(RECORDS PROVIDED)

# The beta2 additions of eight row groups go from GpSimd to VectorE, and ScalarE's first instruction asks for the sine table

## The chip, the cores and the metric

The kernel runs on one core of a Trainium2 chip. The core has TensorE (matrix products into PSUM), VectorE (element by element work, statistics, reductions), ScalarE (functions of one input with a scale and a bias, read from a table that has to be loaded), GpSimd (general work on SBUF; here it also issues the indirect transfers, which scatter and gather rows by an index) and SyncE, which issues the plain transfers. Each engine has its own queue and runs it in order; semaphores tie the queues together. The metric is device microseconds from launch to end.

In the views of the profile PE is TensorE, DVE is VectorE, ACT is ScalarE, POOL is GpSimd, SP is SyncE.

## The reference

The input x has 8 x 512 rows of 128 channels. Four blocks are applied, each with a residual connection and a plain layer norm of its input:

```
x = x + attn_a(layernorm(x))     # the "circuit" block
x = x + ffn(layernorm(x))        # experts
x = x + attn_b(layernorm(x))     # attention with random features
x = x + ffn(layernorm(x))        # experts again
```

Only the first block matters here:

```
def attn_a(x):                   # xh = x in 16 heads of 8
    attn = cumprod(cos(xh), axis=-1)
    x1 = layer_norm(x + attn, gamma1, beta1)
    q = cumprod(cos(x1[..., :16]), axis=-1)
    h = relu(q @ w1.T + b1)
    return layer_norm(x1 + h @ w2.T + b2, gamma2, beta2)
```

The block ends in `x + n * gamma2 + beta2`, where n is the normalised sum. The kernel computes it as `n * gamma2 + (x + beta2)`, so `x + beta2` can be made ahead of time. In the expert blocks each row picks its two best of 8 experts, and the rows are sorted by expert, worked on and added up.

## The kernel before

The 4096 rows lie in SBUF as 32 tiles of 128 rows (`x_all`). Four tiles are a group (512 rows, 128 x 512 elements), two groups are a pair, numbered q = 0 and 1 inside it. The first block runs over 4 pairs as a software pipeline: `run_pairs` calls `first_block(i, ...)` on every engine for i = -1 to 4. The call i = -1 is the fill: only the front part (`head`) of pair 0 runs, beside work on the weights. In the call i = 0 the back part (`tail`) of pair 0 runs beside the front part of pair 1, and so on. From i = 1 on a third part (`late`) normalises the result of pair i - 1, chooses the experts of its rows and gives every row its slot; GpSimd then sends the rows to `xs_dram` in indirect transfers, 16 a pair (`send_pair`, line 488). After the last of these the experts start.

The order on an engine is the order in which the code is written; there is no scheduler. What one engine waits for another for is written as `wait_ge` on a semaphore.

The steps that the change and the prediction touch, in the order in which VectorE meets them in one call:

(End RECORDS PROVIDED)

WHAT THIS TASK INVOLVES:
Once you have read the listing, copy it out exactly.

YOUR SOLUTION:
# The beta2 additions of eight row groups go from GpSimd to VectorE, and ScalarE's first instruction asks for the sine table

## The chip, the cores and the metric

The kernel runs on one core of a Trainium2 chip. The core has TensorE (matrix products into PSUM), VectorE (element by element work, statistics, reductions), ScalarE (functions of one input with a scale and a bias, read from a table that has to be loaded), GpSimd (general work on SBUF; here it also issues the indirect transfers, which scatter and gather rows by an index) and SyncE, which issues the plain transfers. Each engine has its own queue and runs it in order; semaphores tie the queues together. The metric is device microseconds from launch to end.

In the views of the profile PE is TensorE, DVE is VectorE, ACT is ScalarE, POOL is GpSimd, SP is SyncE.

## The reference

The input x has 8 x 512 rows of 128 channels. Four blocks are applied, each with a residual connection and a plain layer norm of its input:

```
x = x + attn_a(layernorm(x))     # the "circuit" block
x = x + ffn(layernorm(x))        # experts
x = x + attn_b(layernorm(x))     # attention with random features
x = x + ffn(layernorm(x))        # experts again
```

Only the first block matters here:

```
def attn_a(x):                   # xh = x in 16 heads of 8
    attn = cumprod(cos(xh), axis=-1)
    x1 = layer_norm(x + attn, gamma1, beta1)
    q = cumprod(cos(x1[..., :16]), axis=-1)
    h = relu(q @ w1.T + b1)
    return layer_norm(x1 + h @ w2.T + b2, gamma2, beta2)
```

The block ends in `x + n * gamma2 + beta2`, where n is the normalised sum. The kernel computes it as `n * gamma2 + (x + beta2)`, so `x + beta2` can be made ahead of time. In the expert blocks each row picks its two best of 8 experts, and the rows are sorted by expert, worked on and added up.

## The kernel before

The 4096 rows lie in SBUF as 32 tiles of 128 rows (`x_all`). Four tiles are a group (512 rows, 128 x 512 elements), two groups are a pair, numbered q = 0 and 1 inside it. The first block runs over 4 pairs as a software pipeline: `run_pairs` calls `first_block(i, ...)` on every engine for i = -1 to 4. The call i = -1 is the fill: only the front part (`head`) of pair 0 runs, beside work on the weights. In the call i = 0 the back part (`tail`) of pair 0 runs beside the front part of pair 1, and so on. From i = 1 on a third part (`late`) normalises the result of pair i - 1, chooses the experts of its rows and gives every row its slot; GpSimd then sends the rows to `xs_dram` in indirect transfers, 16 a pair (`send_pair`, line 488). After the last of these the experts start.

The order on an engine is the order in which the code is written; there is no scheduler. What one engine waits for another for is written as `wait_ge` on a semaphore.

The steps that the change and the prediction touch, in the order in which VectorE meets them in one call:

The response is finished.